The Financial Conduct Authority (FCA) has published a thematic review in which it reveals its concerns over the way principal firms in the general insurance sector are supervising their appointed representatives (ARs).

The FCA assessed 15 firms , and says that the majority of these could not demonstrate they had effective risk management systems in place concerning their ARs.

Almost half of the 15 firms could not show that they had understood the risks posed by their AR’s activities, and consequently could not demonstrate that they appreciated the risks to their customers. Here, areas of concern identified by the FCA included: the effectiveness of compliance monitoring of the ARs, whether the ARs were sufficiently solvent, and whether effective contracts were in place between the principals and the ARs.

At five of the 15 firms the failings are sufficiently serious to require the FCA to take action. All five firms have been prevented from taking on new ARs; two firms have been asked to stop selling insurance; and two firms will be subject to a Section 166 review to assess the effectiveness of their systems and controls, and whether mis-selling and customer detriment has occurred.

Some of the reports in the mainstream media concerning the review have chosen to concentrate on the possibility of a new mis-selling scandal concerning warranty insurance. This insurance was often sold by retail assistants in stores, who were acting as appointed representatives of insurers, and who did not have financial services experience and had not received adequate training. This certainly has echoes of the way much of the store card payment protection insurance was mis-sold – the review makes reference to warranty insurance having been sold to customers who could not claim on it, and to the insurance being sold without the customer being provided with information about exclusions and other key product features.

Each of the 15 firms visited had more than 50 ARs on average, so it would have been an onerous task to effectively monitor them all, yet under FCA rules that is exactly what the firms in question were required to do. One firm admitted to the regulator that it had not understood the full range of activities its AR was carrying out, and that it lacked the resources to supervise all of these activities anyway.

Jonathan Davidson, director of supervision – retail and authorisations at the FCA said:

“While some principals did have a good understanding of their appointed representatives’ activities and their obligations as principal firms, we found widespread examples of poor practices across the sector.
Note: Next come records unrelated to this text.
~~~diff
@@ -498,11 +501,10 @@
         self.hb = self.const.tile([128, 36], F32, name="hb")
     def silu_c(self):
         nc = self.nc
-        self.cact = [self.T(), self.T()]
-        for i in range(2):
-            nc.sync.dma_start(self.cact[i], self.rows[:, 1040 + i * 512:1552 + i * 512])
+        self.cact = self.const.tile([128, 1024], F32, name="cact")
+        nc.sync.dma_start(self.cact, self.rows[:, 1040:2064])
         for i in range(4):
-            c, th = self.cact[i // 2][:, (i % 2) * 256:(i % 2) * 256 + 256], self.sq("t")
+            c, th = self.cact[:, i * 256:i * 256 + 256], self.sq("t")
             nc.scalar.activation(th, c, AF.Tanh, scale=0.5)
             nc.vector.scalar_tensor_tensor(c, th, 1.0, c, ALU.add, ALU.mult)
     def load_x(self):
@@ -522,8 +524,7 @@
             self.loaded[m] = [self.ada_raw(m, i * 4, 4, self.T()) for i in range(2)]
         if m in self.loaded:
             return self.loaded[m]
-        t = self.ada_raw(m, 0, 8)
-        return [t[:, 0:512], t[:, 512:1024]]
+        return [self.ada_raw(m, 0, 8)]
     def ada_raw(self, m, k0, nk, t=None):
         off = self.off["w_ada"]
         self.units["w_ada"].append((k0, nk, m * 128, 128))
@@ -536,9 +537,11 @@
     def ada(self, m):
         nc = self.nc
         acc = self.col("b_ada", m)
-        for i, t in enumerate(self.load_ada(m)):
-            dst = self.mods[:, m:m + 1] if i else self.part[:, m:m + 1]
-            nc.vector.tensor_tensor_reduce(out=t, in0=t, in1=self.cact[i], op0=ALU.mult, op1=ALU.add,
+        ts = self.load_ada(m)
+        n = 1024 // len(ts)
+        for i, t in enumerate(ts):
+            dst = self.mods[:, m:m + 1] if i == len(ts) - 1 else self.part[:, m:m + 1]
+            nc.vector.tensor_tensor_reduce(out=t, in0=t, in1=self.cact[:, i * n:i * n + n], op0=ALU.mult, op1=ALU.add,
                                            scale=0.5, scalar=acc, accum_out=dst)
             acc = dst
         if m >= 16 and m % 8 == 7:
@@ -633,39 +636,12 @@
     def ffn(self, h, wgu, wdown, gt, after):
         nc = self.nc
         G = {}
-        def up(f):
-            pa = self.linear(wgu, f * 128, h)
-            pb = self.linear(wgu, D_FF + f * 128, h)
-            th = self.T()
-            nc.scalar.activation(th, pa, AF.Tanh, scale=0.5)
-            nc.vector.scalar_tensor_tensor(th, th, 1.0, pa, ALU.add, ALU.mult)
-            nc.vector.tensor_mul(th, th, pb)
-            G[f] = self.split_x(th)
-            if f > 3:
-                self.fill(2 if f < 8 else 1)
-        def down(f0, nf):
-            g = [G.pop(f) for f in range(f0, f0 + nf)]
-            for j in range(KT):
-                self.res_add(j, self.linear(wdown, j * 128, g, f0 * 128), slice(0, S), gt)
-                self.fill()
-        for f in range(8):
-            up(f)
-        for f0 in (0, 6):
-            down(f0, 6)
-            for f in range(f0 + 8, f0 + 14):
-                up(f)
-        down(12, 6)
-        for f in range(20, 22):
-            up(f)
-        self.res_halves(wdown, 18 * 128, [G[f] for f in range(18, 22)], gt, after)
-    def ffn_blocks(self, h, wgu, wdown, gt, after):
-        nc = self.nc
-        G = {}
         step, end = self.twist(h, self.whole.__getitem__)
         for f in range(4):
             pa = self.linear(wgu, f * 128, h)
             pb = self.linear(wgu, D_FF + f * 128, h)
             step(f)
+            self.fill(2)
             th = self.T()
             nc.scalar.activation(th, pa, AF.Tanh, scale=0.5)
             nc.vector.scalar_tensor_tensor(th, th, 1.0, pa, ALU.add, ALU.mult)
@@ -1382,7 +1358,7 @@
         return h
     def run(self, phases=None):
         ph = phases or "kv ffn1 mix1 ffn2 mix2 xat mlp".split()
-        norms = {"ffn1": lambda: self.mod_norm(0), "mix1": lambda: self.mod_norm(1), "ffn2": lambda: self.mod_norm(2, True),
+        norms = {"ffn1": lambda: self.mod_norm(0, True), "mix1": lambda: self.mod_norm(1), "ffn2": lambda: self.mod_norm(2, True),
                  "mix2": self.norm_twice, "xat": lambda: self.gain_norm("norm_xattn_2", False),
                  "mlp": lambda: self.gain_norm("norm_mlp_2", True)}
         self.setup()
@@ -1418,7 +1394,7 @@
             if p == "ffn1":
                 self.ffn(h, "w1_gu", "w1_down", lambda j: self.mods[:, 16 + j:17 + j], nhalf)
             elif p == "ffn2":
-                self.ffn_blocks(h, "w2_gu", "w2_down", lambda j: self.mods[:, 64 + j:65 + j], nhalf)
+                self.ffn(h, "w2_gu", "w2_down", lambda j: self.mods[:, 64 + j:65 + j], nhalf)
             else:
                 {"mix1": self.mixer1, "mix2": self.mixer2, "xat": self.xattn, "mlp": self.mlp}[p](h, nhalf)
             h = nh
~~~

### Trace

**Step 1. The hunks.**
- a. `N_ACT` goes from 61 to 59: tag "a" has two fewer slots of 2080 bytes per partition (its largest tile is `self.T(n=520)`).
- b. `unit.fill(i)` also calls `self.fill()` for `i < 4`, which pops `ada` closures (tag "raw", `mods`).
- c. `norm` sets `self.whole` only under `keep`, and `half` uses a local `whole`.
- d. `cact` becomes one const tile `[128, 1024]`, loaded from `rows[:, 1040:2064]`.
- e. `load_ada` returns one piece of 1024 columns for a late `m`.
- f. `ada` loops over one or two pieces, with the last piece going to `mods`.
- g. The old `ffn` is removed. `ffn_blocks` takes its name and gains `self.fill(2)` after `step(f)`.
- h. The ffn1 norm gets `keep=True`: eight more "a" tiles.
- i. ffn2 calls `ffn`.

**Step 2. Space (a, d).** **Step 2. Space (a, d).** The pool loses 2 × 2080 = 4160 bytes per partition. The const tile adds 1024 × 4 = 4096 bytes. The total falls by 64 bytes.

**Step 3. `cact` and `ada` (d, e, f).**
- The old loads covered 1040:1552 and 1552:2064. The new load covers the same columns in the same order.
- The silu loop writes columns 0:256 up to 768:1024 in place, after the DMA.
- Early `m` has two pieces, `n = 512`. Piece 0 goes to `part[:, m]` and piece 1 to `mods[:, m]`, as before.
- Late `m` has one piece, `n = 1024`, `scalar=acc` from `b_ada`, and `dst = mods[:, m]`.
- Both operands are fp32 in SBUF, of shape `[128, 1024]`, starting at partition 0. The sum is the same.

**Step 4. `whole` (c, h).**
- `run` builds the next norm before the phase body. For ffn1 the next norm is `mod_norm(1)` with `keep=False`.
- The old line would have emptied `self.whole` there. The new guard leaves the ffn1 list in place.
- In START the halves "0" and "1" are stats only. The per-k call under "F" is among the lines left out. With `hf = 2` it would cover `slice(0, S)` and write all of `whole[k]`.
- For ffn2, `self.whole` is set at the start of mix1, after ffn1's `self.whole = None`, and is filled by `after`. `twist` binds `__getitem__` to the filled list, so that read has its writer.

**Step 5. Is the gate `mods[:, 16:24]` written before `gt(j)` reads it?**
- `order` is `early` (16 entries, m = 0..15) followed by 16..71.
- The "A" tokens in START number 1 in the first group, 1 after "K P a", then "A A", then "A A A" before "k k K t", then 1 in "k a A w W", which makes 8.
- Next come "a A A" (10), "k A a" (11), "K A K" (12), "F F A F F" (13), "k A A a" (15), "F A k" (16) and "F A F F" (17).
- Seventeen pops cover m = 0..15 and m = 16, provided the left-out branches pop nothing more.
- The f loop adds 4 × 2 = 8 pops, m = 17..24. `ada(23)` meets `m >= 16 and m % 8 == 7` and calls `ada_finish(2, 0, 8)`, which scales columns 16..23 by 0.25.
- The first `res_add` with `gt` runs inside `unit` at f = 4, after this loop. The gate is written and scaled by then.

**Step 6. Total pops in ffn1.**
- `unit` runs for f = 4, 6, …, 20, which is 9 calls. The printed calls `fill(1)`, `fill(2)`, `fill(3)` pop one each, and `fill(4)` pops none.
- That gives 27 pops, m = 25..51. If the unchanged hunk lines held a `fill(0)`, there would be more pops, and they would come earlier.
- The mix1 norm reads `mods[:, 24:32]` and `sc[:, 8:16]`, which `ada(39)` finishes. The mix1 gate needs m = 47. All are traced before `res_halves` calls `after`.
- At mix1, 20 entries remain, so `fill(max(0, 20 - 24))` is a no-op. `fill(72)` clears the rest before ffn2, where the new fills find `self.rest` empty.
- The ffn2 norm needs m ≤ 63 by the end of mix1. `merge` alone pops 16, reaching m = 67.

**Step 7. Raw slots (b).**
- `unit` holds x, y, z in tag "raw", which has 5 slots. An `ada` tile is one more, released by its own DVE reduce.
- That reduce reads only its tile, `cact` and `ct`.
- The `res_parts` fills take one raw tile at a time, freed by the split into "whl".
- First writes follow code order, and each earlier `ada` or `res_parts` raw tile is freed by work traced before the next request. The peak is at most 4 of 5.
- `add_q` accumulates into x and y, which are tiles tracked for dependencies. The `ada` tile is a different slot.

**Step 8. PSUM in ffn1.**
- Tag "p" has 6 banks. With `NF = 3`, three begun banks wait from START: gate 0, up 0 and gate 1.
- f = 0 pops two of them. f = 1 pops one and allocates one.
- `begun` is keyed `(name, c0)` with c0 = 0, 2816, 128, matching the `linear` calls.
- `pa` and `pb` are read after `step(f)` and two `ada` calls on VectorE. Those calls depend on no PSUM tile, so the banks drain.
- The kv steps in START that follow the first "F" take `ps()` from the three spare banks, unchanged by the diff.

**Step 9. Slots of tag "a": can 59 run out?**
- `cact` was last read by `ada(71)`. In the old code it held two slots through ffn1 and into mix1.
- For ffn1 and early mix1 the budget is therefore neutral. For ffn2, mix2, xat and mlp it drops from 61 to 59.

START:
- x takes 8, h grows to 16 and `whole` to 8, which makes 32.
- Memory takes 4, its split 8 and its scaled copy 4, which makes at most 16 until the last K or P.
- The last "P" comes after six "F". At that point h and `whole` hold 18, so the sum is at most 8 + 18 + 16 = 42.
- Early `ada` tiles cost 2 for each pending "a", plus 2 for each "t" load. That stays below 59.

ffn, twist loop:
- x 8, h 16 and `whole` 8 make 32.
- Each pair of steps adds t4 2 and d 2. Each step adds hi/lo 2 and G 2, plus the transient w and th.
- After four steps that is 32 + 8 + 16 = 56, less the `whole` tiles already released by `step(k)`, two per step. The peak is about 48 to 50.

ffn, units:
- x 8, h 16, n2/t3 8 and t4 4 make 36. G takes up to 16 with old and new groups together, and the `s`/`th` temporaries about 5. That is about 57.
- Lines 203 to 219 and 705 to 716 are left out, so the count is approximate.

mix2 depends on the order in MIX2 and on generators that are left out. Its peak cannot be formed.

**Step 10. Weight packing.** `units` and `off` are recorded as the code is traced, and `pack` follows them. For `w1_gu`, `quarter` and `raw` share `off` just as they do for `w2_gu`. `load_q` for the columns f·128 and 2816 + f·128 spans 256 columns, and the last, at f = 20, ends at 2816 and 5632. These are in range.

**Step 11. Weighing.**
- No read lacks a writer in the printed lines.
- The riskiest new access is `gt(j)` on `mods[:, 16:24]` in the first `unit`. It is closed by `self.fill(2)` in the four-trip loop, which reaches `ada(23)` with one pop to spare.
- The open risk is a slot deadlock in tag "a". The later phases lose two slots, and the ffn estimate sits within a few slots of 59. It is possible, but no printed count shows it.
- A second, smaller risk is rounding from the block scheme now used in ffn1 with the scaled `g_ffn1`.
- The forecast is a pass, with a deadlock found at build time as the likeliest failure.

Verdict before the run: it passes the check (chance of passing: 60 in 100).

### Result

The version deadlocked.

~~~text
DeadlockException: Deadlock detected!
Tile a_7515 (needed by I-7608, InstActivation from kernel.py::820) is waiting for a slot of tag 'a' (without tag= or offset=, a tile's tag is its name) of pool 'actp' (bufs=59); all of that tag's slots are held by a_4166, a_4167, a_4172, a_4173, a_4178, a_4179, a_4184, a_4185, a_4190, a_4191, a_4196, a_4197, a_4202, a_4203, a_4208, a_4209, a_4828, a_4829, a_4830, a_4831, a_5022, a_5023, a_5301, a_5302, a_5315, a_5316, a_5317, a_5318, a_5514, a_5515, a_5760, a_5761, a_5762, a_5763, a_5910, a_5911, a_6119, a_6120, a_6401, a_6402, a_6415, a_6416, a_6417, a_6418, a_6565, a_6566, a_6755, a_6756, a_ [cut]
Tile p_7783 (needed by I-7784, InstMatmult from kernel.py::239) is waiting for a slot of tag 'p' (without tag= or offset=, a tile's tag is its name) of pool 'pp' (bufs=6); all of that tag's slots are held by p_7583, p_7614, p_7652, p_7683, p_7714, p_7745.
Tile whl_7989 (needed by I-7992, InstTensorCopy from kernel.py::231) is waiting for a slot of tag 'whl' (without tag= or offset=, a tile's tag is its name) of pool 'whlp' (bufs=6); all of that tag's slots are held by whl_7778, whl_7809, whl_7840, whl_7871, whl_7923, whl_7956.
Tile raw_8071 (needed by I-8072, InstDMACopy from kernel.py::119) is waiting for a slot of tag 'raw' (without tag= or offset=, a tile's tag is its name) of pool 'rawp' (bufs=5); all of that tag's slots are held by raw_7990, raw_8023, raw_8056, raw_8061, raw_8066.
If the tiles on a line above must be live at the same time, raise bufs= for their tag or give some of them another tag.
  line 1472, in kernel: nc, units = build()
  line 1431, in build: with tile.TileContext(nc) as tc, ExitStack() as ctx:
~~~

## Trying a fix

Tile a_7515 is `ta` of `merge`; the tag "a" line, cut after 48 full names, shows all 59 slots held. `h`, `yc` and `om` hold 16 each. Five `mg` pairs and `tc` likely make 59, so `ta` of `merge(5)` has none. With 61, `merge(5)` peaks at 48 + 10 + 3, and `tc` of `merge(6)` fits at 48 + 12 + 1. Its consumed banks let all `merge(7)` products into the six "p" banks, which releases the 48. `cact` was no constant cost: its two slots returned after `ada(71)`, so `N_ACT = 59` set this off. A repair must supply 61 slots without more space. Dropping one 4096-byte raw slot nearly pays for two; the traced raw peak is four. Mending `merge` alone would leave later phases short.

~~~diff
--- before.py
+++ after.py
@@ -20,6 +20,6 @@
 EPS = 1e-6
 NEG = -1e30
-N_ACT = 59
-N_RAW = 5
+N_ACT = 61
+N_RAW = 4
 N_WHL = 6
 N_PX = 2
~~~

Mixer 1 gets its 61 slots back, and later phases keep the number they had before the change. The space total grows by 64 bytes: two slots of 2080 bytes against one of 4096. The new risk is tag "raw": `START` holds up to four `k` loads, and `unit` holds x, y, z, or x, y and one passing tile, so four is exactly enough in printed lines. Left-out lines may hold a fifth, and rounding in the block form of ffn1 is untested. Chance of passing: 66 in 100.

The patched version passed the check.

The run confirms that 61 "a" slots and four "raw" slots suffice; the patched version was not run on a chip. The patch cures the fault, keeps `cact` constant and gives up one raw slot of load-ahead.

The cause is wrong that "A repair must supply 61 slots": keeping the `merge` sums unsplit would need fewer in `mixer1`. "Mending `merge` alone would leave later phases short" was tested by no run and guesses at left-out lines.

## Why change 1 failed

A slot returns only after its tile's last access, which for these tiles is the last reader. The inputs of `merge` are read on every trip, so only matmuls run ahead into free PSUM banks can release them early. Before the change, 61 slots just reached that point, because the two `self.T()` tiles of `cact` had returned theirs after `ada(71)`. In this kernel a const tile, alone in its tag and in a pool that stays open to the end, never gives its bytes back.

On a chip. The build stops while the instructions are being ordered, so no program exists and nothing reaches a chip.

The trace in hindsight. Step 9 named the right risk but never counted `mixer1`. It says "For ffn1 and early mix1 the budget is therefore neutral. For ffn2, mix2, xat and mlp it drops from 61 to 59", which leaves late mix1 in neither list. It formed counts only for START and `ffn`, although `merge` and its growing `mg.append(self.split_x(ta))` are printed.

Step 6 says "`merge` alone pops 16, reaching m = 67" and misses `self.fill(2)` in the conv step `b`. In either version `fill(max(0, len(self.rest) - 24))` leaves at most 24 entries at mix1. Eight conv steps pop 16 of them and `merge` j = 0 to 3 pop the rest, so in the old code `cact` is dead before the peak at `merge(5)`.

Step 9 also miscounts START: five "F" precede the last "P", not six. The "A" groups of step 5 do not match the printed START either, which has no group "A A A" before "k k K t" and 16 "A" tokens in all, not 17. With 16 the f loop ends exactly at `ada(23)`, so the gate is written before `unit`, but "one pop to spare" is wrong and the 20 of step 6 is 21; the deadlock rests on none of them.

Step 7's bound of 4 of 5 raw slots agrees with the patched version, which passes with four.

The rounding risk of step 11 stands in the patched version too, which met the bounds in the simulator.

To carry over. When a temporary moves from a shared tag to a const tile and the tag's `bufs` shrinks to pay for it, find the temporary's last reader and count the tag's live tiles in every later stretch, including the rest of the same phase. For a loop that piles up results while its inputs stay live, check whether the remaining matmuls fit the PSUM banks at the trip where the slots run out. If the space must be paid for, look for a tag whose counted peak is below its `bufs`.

In many cases firms were simply failing to understand and manage the risks arising from their appointed representatives’ activities.

“General insurance is a large and important sector and we are concerned about the potential for customer detriment arising from the lack of oversight of appointed representatives. All principal firms need to consider these findings and look again at their practices.”

Since the publication of the review, the regulator has written a ‘Dear CEO’ letter to the chief executives of principal firms in the general insurance sector, summarising the findings of the review and reminding firms that they will be held responsible for any failings identified with their AR’s activities. The letter reads:

“We treat an act or omission of the appointed representative, in respect of the business for which the principal has accepted responsibility, as the act or omission of the principal itself.”

The information shown in this article was correct at the time of publication. Articles are not routinely reviewed and as such are not updated. Please be aware the facts, circumstances or legal position may change after publication of the article.